The Toronto Star - Money Talk - April 19, 2001

Complaint guide can avert investing woe

James Daw, BUSINESS COLUMNIST

IF YOU FALL victim to bad investment advice or damaging trading practices, you cannot turn to a regulator to recover losses.

Your only options are to persuade your adviser or his or her employer to make things right, request binding arbitration or file a lawsuit - a long, expensive and risky process.

Threatening to complain to a regulator will sometimes help get the attention of an adviser, supervisor, compliance department, company president or ombudsman. Actually filing a complaint to the Ontario Securities Commission, Investment Dealers Association or the new Mutual Fund Dealers Association comes next.

Just in time for Investors Education Week, the Ontario Securities Commission is publishing a pamphlet to help guide you through the complaint process. It would be best to read it before you have reason to complain. Hints on documenting your dealings with your adviser could actually avert a financial mess.
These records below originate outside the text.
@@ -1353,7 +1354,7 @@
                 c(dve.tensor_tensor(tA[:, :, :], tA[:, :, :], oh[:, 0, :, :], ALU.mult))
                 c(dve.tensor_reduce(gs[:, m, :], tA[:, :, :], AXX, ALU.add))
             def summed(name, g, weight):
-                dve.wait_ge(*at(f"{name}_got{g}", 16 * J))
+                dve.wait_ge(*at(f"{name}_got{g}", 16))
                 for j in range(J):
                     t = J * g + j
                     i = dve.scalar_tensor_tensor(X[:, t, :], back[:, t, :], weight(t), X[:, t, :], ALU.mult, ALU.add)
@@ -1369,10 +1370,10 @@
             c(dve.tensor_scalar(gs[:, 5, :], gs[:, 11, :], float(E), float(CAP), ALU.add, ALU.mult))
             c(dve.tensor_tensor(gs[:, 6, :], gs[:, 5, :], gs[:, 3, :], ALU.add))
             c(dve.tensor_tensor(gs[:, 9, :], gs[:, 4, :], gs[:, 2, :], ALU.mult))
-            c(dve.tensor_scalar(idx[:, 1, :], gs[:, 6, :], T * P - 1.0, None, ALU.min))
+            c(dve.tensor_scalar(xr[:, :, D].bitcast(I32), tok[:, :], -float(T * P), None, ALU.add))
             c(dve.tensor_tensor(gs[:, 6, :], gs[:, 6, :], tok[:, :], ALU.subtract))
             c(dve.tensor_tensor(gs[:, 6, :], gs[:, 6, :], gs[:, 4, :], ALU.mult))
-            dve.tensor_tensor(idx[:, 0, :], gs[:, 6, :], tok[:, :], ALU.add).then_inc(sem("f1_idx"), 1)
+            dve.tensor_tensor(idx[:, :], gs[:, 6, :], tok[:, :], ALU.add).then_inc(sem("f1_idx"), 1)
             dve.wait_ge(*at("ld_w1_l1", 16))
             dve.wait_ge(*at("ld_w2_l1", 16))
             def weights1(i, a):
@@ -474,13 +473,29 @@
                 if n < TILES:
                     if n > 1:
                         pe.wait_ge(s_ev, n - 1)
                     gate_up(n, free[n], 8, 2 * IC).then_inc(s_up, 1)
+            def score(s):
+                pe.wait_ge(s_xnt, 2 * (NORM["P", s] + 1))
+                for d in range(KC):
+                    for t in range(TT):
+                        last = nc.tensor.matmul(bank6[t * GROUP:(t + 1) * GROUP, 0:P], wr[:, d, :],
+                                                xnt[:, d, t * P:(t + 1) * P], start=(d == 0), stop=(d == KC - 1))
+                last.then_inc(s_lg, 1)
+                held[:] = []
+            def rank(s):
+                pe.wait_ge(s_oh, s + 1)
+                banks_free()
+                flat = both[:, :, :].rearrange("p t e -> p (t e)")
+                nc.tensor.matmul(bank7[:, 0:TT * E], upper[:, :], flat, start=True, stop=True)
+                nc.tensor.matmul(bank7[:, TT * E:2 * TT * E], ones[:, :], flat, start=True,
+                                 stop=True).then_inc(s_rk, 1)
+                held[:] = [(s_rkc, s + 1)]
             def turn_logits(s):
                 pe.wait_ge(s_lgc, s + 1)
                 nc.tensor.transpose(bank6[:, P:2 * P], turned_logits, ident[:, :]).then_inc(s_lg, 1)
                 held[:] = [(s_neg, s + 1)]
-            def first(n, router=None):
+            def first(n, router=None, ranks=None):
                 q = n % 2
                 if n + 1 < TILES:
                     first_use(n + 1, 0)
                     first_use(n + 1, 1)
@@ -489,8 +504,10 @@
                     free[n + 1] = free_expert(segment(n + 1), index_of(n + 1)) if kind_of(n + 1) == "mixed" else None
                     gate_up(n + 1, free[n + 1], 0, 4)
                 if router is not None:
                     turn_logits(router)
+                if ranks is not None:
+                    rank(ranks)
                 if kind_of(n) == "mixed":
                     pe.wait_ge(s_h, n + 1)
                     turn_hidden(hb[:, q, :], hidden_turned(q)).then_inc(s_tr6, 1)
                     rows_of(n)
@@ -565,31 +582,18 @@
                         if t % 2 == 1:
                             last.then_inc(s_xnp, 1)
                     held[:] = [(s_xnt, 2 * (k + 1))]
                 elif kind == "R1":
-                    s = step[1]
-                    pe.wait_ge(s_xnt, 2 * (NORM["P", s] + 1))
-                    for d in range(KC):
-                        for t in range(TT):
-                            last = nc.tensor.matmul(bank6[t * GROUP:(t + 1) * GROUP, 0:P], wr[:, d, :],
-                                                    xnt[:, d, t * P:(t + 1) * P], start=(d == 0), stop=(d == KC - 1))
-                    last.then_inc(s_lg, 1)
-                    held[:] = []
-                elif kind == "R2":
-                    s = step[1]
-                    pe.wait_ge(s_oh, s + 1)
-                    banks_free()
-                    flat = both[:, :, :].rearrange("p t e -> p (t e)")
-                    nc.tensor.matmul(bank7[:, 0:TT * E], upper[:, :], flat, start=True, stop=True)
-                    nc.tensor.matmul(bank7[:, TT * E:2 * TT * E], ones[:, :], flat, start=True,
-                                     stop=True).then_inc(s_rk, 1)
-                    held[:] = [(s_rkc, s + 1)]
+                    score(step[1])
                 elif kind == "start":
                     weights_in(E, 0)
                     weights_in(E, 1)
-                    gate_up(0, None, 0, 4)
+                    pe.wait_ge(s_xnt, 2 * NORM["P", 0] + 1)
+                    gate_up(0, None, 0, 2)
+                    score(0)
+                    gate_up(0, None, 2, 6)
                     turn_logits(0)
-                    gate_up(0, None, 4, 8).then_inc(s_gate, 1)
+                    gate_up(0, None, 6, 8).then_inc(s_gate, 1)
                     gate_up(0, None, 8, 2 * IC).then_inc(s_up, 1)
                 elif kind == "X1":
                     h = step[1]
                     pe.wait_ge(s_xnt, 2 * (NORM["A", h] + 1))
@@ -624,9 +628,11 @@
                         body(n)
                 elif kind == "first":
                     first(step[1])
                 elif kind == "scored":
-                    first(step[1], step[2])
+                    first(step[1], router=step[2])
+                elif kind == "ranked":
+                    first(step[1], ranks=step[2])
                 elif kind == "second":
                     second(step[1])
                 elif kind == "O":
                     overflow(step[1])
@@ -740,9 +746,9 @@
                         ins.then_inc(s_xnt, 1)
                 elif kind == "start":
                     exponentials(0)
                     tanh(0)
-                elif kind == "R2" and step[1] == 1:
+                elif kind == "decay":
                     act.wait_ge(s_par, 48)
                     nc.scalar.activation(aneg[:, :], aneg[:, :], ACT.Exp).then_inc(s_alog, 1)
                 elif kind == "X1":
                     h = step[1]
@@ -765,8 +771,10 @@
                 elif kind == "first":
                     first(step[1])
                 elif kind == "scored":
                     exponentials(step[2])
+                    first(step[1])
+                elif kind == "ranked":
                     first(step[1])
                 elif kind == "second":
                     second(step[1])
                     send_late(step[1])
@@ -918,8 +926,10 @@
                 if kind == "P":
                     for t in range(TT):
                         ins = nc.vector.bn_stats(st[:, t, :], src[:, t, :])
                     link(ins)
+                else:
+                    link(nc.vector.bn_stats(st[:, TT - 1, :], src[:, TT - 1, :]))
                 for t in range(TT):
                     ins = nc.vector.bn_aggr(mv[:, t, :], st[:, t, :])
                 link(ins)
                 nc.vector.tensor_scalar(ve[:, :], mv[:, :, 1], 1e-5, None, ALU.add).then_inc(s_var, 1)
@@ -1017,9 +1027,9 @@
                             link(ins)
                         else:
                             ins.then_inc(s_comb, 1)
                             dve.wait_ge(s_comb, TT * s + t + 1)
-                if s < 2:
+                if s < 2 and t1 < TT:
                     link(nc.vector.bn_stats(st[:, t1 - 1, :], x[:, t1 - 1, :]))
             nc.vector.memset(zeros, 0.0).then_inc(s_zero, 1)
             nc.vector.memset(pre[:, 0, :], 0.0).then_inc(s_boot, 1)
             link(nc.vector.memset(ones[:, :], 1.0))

In the pamphlet A Step-By-Step Guide To Making A Complaint, there is a sample form that can help investors record their dealings with a stock broker. Building a paper trail could strengthen your case if you run into trouble, and aid you in writing a chronology of events documenting your complaint. More important, the sample form - which you would be wise to fill out each time you take investment advice - will cause you to think twice about the tip you are getting.

There are spaces on the form for you to detail the time, place and source of the advice, the price of the investment, the printed material you will be sent to read and your specific instructions. Space is also provided for notes on why the broker or sales person is making the recommendation, how the purchase or sale will meet your investment objectives and what the risks are.

Too often, investors and their advisers forget the details of the application form that was filled out when the person first came to the investment firm. That form should be the map for all future actions.

The application form sets out a person's net worth, income and investment objectives. Those will determine what investment recommendations may be appropriate and what are not.

Clients have good reason to ask for reimbursement of losses if they can show that they received inappropriate advice or were advised to make an excessive number of trades.

A woman I met on a whale-watching cruise last summer had sold her house and moved in with her mother to save money to buy a better house in a couple of years. A mutual fund salesperson persuaded her to invest the money in a portfolio of high-tech stocks, plus one mining stock. You can probably guess the rest. Her savings of $91,500 had fallen to $39,582 when she e-mailed me a month ago.

Did she get appropriate advice? Absolutely not! Any adviser worth his or her salt would strongly urge a client who has a time horizon of a year or two before they need some money to stay out of the stock market.

Only an idiot would recommend an investment portfolio so poorly diversified when the money was intended to be used to buy her permanent shelter.

Should she be covered for her losses? I would say so. But she may confront a few problems. The adviser wasn't even a stock broker. He agreed to direct her on how to invest the money if she would bring her retirement savings plan to him for investing.

If she had read something such as the OSC pamphlet on complaints, or another new publication called With Whom Are You Dealing For Your Investment Services?, she might have realized how to better protect herself.

She would have a much simpler time demanding compensation if she had dealt with someone licensed to deal in individual securities.

Although there is no guarantee, one would expect that a licensed broker with a reputable firm would not have taken such a cavalier attitude when dispensing advice. She would also have a clear chain of command to pursue when seeking redress.

In these days of volatile markets, investors would be wise to proceed with caution. Either of the two OSC pamphlets is a good first step to becoming informed.